Plasma etch modeling
We have used BPNN to model a plasma etch process. This involved collecting data from a plasma etch system using a Langmuir probe. Plasma characteristics modeled included electron density, electron temperature, and plasma potential.
We conducted a 24 factorial experiment to characterize relationships between process factors and plasma parameters. Factors varied included RF source power, process pressure, chuck holder position, and Cl2 flow rate. Training factors experimentally adjusted included training tolerance, gradient of bipolar sigmoid function, and magnitude of initial weights. Random effects of initial weights on prediction accuracy were examined by generating multiple models for a given set of training factors. The number of hidden neurons was set identically to 4. Each training factor was experimentally tuned until the BPNN model reached its best prediction accuracy.

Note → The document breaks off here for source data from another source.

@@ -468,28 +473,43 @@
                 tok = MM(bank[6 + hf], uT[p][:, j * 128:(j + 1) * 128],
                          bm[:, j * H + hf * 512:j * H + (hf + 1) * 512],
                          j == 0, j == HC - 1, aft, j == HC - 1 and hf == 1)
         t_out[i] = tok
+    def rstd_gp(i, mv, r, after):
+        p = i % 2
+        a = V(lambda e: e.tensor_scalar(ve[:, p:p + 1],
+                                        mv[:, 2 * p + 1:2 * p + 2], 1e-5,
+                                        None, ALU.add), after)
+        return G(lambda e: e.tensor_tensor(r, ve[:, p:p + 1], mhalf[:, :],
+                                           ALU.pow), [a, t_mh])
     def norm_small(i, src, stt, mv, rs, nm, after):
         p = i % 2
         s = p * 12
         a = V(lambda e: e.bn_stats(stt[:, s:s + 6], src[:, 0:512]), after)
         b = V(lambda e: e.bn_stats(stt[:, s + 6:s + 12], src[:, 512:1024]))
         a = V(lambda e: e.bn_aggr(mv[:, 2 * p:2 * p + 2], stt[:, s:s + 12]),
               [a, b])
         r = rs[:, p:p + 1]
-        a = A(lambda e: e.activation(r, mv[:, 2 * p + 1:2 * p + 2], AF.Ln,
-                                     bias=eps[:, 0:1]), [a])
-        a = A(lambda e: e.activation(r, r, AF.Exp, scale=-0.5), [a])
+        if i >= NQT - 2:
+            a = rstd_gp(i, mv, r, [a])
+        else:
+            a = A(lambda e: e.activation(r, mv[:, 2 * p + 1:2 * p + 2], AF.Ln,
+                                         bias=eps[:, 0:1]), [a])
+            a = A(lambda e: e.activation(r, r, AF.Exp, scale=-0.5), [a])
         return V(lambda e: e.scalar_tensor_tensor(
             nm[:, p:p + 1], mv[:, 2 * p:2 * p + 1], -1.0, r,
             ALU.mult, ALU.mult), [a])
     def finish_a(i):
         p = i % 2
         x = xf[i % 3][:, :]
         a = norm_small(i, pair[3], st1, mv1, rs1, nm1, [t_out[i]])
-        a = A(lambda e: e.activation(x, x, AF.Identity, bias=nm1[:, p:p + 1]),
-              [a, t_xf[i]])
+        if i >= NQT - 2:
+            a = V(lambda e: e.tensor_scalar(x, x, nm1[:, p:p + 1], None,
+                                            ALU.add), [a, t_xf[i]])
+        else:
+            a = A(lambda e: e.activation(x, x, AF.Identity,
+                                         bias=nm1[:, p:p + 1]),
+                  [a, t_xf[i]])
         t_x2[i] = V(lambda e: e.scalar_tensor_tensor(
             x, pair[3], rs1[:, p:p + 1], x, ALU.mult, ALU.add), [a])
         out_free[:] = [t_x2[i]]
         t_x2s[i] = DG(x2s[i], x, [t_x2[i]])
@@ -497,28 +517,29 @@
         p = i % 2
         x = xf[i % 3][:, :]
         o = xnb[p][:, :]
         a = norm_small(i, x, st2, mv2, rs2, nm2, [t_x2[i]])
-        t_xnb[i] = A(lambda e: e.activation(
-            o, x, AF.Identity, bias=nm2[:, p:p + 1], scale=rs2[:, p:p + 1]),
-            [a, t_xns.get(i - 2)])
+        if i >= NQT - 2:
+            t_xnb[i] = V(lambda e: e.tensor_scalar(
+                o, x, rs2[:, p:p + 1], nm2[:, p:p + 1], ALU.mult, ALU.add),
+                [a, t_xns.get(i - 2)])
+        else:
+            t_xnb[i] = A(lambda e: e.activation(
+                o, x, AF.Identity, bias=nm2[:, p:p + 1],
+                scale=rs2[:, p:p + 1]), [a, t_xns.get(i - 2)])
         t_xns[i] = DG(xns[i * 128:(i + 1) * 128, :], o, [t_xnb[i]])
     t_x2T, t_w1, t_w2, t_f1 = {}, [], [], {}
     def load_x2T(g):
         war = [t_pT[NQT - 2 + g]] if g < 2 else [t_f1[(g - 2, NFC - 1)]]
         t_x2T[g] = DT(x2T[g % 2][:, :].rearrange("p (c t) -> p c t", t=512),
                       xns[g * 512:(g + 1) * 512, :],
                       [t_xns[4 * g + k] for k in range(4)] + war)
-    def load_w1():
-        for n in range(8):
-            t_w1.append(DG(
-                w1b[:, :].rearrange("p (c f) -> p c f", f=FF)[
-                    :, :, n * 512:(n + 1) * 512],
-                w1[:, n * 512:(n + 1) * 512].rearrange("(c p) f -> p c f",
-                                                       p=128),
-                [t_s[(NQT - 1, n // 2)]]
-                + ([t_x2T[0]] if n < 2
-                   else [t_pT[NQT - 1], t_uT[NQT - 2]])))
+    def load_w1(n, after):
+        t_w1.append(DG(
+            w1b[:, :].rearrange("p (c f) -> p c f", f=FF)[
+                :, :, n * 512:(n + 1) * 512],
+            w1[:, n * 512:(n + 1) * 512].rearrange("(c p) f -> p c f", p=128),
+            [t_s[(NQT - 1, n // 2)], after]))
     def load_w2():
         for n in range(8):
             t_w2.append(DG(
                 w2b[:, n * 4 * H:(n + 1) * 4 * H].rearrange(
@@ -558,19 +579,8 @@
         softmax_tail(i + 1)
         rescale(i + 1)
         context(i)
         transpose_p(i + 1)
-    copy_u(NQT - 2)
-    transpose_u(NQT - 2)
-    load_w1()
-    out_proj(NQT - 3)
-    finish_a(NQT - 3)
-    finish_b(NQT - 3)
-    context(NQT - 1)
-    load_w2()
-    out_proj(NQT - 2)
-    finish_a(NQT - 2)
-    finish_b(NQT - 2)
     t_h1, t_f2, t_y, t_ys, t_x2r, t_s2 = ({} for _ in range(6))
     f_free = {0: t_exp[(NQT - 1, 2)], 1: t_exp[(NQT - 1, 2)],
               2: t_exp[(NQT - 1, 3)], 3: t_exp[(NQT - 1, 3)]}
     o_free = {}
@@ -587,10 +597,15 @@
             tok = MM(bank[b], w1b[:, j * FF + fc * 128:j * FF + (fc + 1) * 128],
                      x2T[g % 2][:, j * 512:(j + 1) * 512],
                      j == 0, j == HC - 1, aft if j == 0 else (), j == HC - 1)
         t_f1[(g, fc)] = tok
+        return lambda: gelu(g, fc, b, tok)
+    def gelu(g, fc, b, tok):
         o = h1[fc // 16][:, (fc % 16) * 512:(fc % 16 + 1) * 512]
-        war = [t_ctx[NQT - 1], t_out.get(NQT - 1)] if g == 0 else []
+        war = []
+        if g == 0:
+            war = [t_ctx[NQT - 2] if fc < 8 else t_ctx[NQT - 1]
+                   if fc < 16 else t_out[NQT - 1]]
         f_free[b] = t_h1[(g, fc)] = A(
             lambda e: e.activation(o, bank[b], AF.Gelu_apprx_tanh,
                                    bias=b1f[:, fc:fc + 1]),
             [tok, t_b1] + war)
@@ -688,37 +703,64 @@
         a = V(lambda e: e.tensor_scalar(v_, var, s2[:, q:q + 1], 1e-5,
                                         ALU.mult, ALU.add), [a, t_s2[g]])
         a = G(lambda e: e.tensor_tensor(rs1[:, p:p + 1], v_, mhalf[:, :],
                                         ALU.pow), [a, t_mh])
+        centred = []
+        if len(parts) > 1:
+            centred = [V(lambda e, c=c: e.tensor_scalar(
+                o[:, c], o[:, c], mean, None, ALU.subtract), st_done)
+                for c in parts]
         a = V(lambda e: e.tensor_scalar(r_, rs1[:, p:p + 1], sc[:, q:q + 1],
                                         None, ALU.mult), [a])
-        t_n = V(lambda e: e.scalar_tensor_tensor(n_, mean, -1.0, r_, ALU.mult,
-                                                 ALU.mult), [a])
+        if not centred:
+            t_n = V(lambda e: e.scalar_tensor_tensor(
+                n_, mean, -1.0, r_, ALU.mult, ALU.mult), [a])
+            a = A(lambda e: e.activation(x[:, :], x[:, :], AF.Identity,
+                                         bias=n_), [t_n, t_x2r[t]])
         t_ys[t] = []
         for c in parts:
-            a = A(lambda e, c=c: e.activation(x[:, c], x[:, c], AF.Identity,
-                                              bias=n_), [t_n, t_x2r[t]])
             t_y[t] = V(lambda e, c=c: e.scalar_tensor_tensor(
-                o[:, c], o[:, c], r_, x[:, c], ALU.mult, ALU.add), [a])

For comparison, we also constructed RSMs and used a second-order polynomial. Using root mean squared error (RMSE), we measured prediction accuracy on our test data comprising eight experiments, not including the training data. Here, for example, our RMSEs for electron density were 0.321 x 1011/cm3 for BPNN and 0.973 x 1011/cm3 for RSM, illustrating a ~34% improvement of BPNN over RSM. (Factors optimized for the density model were 0.08 for tolerance, 1.90 for gradient, and ±1.4 for magnitude of initial weights. Similarly, for electron temperature and plasma potential our optimized models illustrated ~40% and ~52% improved prediction capabilities for BPNN compared to RSM.)
Practicality and considerations
ANN is a practical modeler that constructs a predictive model of experimentally characterized raw data. Compared to a physical model, an ANN model can be built without any assumption while adopting variations in process or equipment factors simply through "retraining." Such models can be built rapidly, contributing to rapid prototypes of plasma processes and equipment, as well as real-time diagnosis and control. ANNs can also improve insight about plasma discharges.
Developing an optimal neural network model, however, is complicated due to the presence of many training factors, particularly by the randomness in initial weights. In most previous work, this aspect has been neglected due to the absence of a way to identify optimal initial weights. Another drawback common to published works is that models were constructed without taking into account interaction effects among factors. In this sense, the ANN models developed are somewhat limited in the prediction accuracy. From our previous work, we believe that by adopting an optimization technique such as GA, limitations can partly be circumvented.
References
- C. Himmel, et al., "A Comparison of Statistically-based and Neural Network Models of Plasma Etch Behavior," Proc. 4th Internat'l Semi. Manufact. Sci. Symp., pp. 124-129, 1992.
- B. Kim, G.S. May, "Reactive ion etch modeling using neural networks and simulated annealing," IEEE Trans. Comp. Pack. Manufact. Technol., vol. 19, no. 1, pp. 3-8, 1996.
- B. Kim, et al., "Characterizing metal-masked silica etch process in a CHF3/CF4 inductively coupled plasma," J. Vac. Sci. Technol., A, vol. 17, no. 5, pp. 2593-2597, 1999.
- B. Kim, et al., "Use of neural networks to model low temperature tungsten etch characteristics in high density SF6 plasma," J. Vac. Sci. Technol., A, vol. 18, no. 2, pp. 417-422, 2000.
- B. Kim, G.T. Park, "Modeling plasma equipment using neural networks," IEEE Trans-Plasma Science, vol. 29, no. 1, 8-12, 2001.
- D.E. Rummelhart, J.L. McClelland, Parallel Distributed Processing, Cambridge, M.I.T. Press, 1986.
- B. Kim, S. Park, "An optimal neural network plasma model: a case study," Chemometr. Intell. Lab. Syst., vol. 56, no. 1, pp. 39-50, 2001.
- D.E. Goldbeg, Genetic Algorithms in Search, Optimization & Machine Learning, Addison Wesley, 1989.